Jun 06, 2013, 11:45 am Last Edit: Jun 06, 2013, 12:09 pm by arslankhan Reason: 1
I am little bit confused in the follwoing program.
Code: [Select]
void myfunction(){  
int my_stack=0;
static int my_static=0;



my_static variable, declared as static within a function, retains its value between successive calls to my_function() while my_stack does not.  The output of 5 successive calls to my_function() is
Code: [Select]

every time when myfunction() runs it comiles static int my_static=0; then how my_static can be increased?


every time when myfunction() runs it comiles static int my_static=0; then how my_static can be increased?

No. When the code runs, nothing is compiled.

When the code is compiled, the compiler notices the static keyword in front of my_static and generates code to initialize the variable ONCE. The compiler notices the lack of the static keyword in front of stack, and generates code to initialize the variable every time.


Jun 06, 2013, 12:38 pm Last Edit: Jun 06, 2013, 12:42 pm by majenko Reason: 1
When you define a local variable as static and equate it to something you are telling it the starting value only.  This value only gets assigned once.

It is functionally the same as a global variable, except the scope (where you can access it from) is more limited.

The code to assign the value to the static variable is run during the startup phase (not the setup function - before even that runs) - a process called "crt0" for "C RunTime phase 0".  This copies all the values for the pre-set (static and global) variables from flash into RAM, and that is the only time these initialization values are ever assigned.

In effect the "=0" of your static declaration is not performed there, but right at the start of the program before even setup() runs.


Your definition of my_static tells the compiler several things about the variable:

1. Because it is defined within myfunction(), my_static "lives" and is only visible within the opening and closing braces of myfunction(). That is, my_static has local scope within myfunction().
2. Because your definition of my_static is prefaced with the keyword static, it's as though the compiler removes the line of code that defines my_static out of myfunction() and places it before setup(). This means the definition is only read at program startup. This causes my_static to get a memory address (i.e., an lvalue) where it will "live" for the entire running of the program and initializes its value (i.e., its rvalue) to 0.

Therefore, when the code enters myfunction() the first time, my_static becomes visible (it's in scope).
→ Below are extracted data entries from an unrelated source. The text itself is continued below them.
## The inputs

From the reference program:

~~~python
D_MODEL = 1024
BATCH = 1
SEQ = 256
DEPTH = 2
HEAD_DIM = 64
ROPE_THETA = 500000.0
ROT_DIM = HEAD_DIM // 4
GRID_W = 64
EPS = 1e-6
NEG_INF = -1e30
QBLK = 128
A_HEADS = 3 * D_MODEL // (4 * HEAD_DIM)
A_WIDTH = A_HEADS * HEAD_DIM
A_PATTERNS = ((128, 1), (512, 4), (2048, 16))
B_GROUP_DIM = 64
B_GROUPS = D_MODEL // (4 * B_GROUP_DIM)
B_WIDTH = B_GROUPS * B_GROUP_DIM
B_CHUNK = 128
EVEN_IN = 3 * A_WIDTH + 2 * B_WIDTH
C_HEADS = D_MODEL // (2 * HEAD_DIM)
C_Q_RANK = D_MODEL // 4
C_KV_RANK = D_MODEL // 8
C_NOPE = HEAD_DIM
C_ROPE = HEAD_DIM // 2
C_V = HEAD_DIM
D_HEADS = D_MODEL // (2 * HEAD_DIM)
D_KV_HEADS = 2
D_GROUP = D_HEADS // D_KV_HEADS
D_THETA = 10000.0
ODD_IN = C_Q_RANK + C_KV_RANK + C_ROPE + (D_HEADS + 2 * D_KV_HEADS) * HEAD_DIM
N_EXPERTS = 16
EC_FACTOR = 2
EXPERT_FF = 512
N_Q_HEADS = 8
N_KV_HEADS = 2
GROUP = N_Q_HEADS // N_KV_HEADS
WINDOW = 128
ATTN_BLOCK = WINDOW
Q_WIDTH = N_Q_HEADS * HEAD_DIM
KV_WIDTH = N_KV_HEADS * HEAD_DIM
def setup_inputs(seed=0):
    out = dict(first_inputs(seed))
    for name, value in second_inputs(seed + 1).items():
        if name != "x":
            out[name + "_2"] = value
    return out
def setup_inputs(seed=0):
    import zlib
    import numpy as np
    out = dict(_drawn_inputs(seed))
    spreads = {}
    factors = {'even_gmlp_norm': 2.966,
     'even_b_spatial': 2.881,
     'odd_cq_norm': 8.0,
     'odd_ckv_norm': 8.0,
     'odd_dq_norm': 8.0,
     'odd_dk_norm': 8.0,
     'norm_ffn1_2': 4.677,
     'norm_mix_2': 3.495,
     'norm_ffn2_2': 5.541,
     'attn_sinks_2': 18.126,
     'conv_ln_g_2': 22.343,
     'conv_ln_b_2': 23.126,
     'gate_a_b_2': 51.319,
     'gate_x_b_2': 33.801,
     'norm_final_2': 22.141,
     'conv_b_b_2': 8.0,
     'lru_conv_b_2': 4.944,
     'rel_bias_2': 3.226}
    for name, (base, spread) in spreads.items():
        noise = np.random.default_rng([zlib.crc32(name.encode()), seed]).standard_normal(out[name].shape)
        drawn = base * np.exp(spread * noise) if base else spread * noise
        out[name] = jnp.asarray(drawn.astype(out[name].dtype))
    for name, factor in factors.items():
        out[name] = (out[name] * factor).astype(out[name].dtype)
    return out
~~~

When the statement my_static++ is executed, the compiler fetches the rvalue from memory (i.e., 0) and increments it (rvalue now equals 1). Because you used the static keyword, my_static is not reallocated each time myfunction() is called. When the second call is performed, the same lvalue is used to fetch the rvalue (which is now 1) and it is again incremented (i.e., rvalue =2). This is why static variables "remember" their previous values. In short, your code is doing exactly what a static variable should do: get allocated once before the program starts and never get reallocated again. Because its lvalue is never reassigned, its rvalue is retained between function calls.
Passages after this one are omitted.